Terör soruşturması kapsamında gözaltına alınan Özer'in 'Dağ Sancısı' isimli bir kitap yazıp bunu da dağa çıkan 'gerilla komutanına' ithaf ettiği ortaya çıktı.
Esenyurt Belediye Başkanı Ahmet Özer'in gözaltına alınmasından sonra yazdığı kitabı ile gündem oldu.
Terör soruşturması kapsamında gözaltına alınan Özer'in 'Dağ Sancısı' isimli bir kitap yazıp bunu da dağa çıkan 'gerilla komutanına' ithaf ettiği ortaya çıktı. Öte yandan bu ayın başında gerçekleştirilen konserde de terör sloganları atılması kamuoyunun tepkisini çekmişti.
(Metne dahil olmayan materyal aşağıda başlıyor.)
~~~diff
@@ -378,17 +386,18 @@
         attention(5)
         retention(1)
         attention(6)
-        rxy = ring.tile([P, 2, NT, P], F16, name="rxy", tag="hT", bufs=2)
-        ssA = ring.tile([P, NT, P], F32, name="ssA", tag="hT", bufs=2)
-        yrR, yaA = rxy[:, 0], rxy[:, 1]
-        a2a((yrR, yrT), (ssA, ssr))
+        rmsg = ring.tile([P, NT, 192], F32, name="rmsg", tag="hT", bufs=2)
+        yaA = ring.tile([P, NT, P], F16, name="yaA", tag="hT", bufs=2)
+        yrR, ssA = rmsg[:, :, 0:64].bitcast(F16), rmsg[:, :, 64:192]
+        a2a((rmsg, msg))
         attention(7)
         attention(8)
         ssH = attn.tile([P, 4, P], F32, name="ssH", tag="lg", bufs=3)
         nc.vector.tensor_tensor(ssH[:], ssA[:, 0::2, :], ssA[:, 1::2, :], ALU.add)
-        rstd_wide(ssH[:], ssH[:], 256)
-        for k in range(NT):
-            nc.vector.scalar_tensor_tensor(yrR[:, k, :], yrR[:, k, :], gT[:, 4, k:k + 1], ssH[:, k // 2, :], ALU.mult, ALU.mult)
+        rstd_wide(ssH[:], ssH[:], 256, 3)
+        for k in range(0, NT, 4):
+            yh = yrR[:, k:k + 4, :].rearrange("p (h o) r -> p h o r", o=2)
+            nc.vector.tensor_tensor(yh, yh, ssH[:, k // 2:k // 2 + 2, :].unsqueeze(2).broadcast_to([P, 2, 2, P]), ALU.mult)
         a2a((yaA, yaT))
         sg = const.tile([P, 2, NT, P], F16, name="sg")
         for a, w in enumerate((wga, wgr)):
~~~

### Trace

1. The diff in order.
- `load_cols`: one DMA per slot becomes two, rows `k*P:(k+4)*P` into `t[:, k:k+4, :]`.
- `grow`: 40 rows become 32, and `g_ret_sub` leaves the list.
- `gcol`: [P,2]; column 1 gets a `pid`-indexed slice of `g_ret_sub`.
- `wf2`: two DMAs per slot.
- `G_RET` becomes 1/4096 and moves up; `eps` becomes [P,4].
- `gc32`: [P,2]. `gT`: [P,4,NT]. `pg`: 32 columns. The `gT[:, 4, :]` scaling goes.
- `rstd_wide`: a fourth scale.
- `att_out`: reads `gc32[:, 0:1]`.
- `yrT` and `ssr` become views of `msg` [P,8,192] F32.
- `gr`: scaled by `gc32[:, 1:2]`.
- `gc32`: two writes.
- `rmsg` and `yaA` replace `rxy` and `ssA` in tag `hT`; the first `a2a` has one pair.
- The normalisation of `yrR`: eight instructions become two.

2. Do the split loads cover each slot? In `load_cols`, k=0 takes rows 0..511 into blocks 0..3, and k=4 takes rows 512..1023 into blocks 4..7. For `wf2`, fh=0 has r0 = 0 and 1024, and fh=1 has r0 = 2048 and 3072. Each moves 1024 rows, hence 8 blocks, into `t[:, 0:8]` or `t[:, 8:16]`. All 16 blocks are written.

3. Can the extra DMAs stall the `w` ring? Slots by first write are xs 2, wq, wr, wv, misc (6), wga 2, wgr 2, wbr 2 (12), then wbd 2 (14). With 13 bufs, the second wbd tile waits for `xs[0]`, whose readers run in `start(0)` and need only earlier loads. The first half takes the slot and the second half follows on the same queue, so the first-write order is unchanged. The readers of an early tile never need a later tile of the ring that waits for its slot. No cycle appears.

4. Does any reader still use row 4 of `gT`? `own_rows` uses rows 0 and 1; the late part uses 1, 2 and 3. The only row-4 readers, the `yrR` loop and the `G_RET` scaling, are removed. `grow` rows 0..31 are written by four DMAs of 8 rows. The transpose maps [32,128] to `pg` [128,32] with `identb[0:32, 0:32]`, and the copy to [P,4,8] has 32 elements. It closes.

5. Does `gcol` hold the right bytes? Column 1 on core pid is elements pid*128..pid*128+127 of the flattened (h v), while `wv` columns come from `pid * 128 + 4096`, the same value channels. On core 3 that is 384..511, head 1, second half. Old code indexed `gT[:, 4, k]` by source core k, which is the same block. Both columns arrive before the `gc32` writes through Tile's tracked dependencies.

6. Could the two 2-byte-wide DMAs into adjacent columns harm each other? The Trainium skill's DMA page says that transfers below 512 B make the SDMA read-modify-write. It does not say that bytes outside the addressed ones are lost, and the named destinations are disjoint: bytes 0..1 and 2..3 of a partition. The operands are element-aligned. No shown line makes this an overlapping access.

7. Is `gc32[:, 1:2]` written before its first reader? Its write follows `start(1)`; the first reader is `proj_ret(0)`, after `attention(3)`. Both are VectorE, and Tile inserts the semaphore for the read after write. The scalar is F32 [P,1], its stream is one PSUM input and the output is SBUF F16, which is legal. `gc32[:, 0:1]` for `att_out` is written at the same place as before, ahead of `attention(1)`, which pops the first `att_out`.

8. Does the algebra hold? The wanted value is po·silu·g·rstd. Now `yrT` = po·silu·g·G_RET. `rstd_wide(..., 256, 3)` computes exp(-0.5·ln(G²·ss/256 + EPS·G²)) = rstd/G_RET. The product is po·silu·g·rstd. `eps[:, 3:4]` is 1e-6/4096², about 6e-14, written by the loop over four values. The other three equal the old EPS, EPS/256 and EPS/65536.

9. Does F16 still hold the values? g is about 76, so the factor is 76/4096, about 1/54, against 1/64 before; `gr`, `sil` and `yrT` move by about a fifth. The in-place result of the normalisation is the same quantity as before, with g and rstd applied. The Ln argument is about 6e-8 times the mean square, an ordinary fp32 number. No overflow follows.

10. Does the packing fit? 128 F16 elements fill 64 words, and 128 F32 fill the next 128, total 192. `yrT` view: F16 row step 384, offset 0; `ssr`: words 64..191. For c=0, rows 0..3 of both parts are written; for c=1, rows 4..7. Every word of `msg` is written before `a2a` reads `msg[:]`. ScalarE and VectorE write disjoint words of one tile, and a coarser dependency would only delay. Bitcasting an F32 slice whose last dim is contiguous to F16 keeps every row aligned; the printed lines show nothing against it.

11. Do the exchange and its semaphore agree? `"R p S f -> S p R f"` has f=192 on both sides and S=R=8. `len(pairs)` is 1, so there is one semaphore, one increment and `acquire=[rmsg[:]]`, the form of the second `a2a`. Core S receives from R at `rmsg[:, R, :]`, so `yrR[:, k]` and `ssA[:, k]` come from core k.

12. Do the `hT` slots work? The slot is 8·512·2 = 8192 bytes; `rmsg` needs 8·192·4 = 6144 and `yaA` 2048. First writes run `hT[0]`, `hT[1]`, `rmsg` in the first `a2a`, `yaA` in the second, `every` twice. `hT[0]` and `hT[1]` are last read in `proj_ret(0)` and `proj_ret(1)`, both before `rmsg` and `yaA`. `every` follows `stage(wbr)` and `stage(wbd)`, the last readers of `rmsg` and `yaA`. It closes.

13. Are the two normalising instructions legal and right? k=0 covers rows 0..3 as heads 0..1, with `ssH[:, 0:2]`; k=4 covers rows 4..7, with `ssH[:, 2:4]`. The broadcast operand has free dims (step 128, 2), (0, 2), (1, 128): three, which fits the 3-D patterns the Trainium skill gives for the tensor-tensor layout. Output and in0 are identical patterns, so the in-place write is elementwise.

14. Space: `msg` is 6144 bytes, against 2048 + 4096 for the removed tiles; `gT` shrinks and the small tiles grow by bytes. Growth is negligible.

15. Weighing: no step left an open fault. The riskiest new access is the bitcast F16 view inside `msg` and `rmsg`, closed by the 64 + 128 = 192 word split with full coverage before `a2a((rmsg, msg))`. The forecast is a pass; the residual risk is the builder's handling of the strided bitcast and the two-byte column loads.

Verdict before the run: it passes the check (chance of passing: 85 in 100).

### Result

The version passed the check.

İstanbul Esenyurt'ta sabah saatlerinde yapılan operasyonda CHP'li Belediye Başkanı Ahmet Özer gözaltına alındı. Daha sonra başsavcılıktan yapılan açıklamada "PKK/KCK silahlı terör örgütü üyeliği" iddiasıyla gözaltına alındığı ortaya çıktı. Siyaset gündemini belirleyen olay sosyal medyanın da en çok konuşulan konusu olurken Özer'in yazdığı bir kitaba dikkat çekildi.
KİTABIN ADI: DAĞ SANCISI
'Dağ Sancısı' isimli kitabın yazarı olan Ahmet Özer'in kitabı 'Dağa çıkan gerilla komutanına' ithaf ettiği belirtildi. Kitabın tanıtım bültenindeki ifadeler ise kısa sürede gündem oldu.
'Dağ Sancısı' kitabının gündem olan tanıtım bülteninde şu ifadelere yer verildiği ortaya çıktı;
Üç arkadaş, bir gece yarısı, İran hududunda, Pir Reşit Dağı'nın yamacına yaslanmış bir köyde çığlık çığlağa dünyaya geldiler. Birlikte derin vadilerde kuş ve yılan avlayarak, dağdan dağa at sürerek büyüdüler. Sonra zamanın ruhu herbirini bir yere savurdu.
Biri bir kıza âşık oldu, ata baba topraklarını arkasında bırakarak, onun peşinden gitti. Bu onulmaz zorlu yolculukta ölümle, zülümle, yoklukla ve açlıkla karşılaştı, büyük badireler atlattı, korkunç şeyler yaşadı. Diğeri bir kan davasına karışıp İstanbul'a kaçtı. İstanbul sadece onu değil takipteki kanlılarını da bir hamur gibi yoğurup değiştirdi, dönüştürdü. Üçüncüsü ise dağa çıktı, gerilla komutanı oldu.
Sonra bu üç arkadaş doğdukları topraklara geri dönüş yaptı. Bu roman bu üç arkadaşın gidiş ve dönüş yolculuklarının hikâyesidir. Bunları anlatırken Türkiyenin içinden geçtiği geçiş sürecine de bir ayna tutuyor. O yüzden okurken herkes kendinden bir şeyler bulacaktır.